Stanford Politics: The three themes of the First-Year proposal are liberal education, ethics and citizenship, and the global perspective. What do you think “liberal education” means, and has Stanford adequately delivered such an education so far?
Dan Edelstein: I think it is both a practice and a philosophy. As a practice, it is what we do currently at Stanford, in the sense that unlike colleges in Europe or Asia, students are not encouraged to declare a major immediately. They are encouraged and even obligated to expand their fields of study through breadth requirements, other requirements like language or writing, and the major is just one piece of what we think of as their entire undergraduate education. There is also a philosophy of liberal education, which is reflected in this practice but which has probably been lost sight of a little bit, nationally and here at Stanford. The philosophy has to do with the purpose of this education: to train students to become well rounded citizens who can go on and do any number of careers. It’s also designed to promote the values of critical thinking and to ensure that students have transferable skills in a variety of areas.

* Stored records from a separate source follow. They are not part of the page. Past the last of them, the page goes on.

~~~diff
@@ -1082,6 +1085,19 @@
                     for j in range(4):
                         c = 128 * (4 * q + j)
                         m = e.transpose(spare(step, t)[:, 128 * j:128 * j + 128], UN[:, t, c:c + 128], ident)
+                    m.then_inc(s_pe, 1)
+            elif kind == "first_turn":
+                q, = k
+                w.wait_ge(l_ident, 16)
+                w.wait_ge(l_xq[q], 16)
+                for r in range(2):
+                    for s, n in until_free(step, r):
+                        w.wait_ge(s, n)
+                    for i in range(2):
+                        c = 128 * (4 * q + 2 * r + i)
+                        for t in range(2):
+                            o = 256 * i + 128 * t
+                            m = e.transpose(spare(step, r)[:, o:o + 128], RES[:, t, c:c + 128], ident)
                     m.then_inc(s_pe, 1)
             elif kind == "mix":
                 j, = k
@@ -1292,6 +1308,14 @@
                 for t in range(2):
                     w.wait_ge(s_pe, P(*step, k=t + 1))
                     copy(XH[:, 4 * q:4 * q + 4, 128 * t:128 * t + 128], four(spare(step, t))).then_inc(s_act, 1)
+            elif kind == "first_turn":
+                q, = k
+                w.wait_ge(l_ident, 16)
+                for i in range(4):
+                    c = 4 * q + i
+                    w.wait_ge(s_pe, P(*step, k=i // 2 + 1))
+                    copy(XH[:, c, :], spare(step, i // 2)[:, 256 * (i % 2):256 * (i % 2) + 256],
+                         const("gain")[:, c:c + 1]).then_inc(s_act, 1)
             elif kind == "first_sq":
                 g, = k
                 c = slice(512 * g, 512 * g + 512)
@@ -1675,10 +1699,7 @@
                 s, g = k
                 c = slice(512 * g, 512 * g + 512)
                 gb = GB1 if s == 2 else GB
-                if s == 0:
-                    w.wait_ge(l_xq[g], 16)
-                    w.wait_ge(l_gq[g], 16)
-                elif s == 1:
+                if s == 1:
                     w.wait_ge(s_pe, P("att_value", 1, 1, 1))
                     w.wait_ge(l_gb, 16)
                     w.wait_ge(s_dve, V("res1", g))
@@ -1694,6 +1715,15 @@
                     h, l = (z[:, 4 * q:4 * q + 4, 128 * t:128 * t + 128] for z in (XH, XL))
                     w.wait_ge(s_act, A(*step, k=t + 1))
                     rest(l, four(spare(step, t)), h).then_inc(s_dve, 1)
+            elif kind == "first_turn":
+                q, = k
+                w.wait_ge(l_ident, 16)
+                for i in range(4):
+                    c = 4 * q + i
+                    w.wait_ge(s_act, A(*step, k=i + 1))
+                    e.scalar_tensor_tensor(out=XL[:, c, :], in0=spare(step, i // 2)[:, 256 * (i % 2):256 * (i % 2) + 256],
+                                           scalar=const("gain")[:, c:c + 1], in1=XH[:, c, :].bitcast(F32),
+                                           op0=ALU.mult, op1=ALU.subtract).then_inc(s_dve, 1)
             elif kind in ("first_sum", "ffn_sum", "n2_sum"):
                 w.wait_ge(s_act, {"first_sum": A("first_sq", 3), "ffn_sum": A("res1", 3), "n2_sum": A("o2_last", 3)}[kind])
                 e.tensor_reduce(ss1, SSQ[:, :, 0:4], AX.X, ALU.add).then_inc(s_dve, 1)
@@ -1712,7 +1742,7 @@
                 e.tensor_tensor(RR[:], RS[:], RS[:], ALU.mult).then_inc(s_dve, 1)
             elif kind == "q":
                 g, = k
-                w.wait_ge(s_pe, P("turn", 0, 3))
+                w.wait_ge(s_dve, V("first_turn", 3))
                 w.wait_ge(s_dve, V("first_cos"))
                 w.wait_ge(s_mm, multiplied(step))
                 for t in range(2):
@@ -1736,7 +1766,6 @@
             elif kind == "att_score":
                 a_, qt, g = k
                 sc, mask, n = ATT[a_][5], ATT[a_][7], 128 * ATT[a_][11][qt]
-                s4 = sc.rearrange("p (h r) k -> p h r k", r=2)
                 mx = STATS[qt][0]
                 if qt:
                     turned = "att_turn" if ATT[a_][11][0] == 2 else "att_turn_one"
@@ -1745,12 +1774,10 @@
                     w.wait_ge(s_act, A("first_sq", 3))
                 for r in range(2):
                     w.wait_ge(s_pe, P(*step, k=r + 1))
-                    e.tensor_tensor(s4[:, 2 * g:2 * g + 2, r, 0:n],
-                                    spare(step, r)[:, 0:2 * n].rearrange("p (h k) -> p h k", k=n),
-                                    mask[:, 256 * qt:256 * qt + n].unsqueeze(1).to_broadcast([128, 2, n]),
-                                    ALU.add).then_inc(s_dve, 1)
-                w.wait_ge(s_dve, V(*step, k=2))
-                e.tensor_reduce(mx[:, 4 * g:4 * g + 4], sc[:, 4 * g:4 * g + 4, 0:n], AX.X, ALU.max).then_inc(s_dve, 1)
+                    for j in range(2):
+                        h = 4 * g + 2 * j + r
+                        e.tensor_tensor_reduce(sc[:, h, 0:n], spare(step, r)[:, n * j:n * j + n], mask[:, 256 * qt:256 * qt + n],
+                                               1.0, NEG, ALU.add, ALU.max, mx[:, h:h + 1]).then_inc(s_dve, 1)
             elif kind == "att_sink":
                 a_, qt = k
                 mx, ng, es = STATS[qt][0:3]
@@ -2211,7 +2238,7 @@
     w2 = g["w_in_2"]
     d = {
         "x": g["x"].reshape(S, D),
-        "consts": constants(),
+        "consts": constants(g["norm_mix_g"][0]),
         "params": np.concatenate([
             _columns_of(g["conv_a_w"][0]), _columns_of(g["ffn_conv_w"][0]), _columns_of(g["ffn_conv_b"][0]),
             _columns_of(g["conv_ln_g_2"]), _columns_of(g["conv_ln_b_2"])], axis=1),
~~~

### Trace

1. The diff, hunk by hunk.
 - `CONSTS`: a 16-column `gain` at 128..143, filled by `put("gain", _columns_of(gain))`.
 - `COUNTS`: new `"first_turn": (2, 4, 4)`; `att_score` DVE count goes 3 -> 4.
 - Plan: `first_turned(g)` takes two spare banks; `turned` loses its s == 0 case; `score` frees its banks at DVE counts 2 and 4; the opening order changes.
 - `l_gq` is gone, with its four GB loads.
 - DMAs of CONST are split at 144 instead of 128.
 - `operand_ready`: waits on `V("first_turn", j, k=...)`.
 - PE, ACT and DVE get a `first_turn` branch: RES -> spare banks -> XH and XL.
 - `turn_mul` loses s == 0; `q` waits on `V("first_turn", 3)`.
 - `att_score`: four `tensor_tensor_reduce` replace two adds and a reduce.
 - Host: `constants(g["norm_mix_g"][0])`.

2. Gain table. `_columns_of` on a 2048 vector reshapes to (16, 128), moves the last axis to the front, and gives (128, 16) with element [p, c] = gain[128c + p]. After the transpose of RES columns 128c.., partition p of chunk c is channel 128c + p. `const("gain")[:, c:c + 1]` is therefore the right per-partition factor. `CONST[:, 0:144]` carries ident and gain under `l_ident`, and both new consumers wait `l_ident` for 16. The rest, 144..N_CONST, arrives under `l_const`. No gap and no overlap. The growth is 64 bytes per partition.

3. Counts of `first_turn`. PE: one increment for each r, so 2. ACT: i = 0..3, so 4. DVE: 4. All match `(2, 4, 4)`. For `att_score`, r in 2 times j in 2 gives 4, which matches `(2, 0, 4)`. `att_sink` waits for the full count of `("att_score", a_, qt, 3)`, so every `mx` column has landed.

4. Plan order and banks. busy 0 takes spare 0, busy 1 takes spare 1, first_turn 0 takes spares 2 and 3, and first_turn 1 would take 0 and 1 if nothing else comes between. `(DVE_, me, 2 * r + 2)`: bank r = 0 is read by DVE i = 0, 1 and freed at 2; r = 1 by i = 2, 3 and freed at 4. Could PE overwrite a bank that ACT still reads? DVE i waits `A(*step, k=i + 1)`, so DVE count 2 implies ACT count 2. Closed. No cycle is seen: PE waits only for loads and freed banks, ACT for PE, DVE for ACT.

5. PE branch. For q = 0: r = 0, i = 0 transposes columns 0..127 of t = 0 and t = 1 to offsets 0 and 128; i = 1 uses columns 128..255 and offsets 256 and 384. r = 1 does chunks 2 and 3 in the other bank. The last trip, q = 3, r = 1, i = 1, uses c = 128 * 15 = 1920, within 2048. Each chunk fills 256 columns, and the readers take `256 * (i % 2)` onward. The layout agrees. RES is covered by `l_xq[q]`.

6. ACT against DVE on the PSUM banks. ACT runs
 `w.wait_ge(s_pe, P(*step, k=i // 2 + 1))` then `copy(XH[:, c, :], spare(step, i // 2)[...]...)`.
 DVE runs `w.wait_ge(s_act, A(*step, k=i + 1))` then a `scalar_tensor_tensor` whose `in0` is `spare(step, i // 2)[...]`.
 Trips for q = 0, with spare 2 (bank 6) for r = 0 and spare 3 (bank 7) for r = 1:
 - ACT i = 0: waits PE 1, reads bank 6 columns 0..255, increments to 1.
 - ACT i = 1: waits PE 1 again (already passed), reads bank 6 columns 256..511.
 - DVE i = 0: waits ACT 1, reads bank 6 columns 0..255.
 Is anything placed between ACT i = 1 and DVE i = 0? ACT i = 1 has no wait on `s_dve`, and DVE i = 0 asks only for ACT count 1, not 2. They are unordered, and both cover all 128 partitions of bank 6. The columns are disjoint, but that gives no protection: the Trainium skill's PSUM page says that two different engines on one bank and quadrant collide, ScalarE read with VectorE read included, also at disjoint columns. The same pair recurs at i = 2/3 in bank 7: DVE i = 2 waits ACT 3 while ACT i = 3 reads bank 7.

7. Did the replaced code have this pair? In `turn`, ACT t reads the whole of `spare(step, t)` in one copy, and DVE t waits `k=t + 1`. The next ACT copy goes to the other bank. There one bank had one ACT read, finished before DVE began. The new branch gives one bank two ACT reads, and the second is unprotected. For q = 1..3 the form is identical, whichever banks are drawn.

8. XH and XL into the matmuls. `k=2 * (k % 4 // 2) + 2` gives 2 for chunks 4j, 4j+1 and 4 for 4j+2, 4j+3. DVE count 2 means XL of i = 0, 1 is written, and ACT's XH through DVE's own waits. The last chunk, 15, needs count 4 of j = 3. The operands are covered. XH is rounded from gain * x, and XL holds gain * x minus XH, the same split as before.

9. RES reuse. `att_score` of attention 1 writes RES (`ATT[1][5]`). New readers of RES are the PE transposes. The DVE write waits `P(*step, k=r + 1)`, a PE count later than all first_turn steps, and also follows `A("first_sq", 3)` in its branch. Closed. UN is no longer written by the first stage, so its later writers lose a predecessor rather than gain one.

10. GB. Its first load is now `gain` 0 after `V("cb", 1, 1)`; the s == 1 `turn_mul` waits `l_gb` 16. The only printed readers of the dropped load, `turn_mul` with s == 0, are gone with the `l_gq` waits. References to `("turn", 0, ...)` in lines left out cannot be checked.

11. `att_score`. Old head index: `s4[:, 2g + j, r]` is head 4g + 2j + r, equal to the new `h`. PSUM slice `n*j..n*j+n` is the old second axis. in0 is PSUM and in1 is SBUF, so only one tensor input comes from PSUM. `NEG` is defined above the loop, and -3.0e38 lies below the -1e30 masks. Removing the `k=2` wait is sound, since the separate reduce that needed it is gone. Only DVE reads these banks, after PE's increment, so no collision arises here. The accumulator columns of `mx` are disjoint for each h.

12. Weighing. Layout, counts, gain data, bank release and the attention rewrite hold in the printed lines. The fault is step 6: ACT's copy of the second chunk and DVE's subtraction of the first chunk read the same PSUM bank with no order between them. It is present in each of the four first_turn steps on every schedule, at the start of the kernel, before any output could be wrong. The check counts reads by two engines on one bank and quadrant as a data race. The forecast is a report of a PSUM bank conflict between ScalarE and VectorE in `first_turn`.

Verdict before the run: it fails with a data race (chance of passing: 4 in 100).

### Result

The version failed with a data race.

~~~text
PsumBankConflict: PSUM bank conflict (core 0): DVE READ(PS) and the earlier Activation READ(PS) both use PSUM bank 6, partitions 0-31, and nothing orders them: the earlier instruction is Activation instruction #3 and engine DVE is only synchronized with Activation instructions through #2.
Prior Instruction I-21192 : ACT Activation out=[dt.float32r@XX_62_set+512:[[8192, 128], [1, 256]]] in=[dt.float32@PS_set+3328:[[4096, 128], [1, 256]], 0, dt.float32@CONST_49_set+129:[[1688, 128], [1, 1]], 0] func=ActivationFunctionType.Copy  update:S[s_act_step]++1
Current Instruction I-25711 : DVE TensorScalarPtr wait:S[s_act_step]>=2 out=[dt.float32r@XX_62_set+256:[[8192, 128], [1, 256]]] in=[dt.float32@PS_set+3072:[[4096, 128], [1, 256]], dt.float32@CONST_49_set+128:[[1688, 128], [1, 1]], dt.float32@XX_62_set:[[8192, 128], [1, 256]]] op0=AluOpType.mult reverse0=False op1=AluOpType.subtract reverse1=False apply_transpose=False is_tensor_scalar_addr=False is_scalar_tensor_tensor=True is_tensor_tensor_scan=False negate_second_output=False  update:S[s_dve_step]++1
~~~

Lanier Anderson: Students today are understandably nervous about the greater instability of the climate, landscape that they face relative to what their parents faced. Part of that instability stems from the fact that people who graduate from university now and the future will probably face greater number of career shifts, and the broader minded they are, the better they’ll be in navigating those shifts.
Then it’s very important for us to help students see immediately when they get to Stanford that what they really need to do is train their whole mind and engage a broader array of their capacities and learn and think in different ways about the problems they face. It’s really important that [students]also specialize in something, because one of the deep capacities people need is the capacity to think deeply about a particular subject. But we want students to think about their majors as providing an example of a depth experience, so they build the capacity to think in a deep way and about something they know a good bit about, and not a body of knowledge that will provide their insurance guarantee against all future insecurity because all those bodies of knowledge will be rapidly changing. We want them to think about the major as a particular educational device within the broad project of liberal education instead of a substitute for a liberal education.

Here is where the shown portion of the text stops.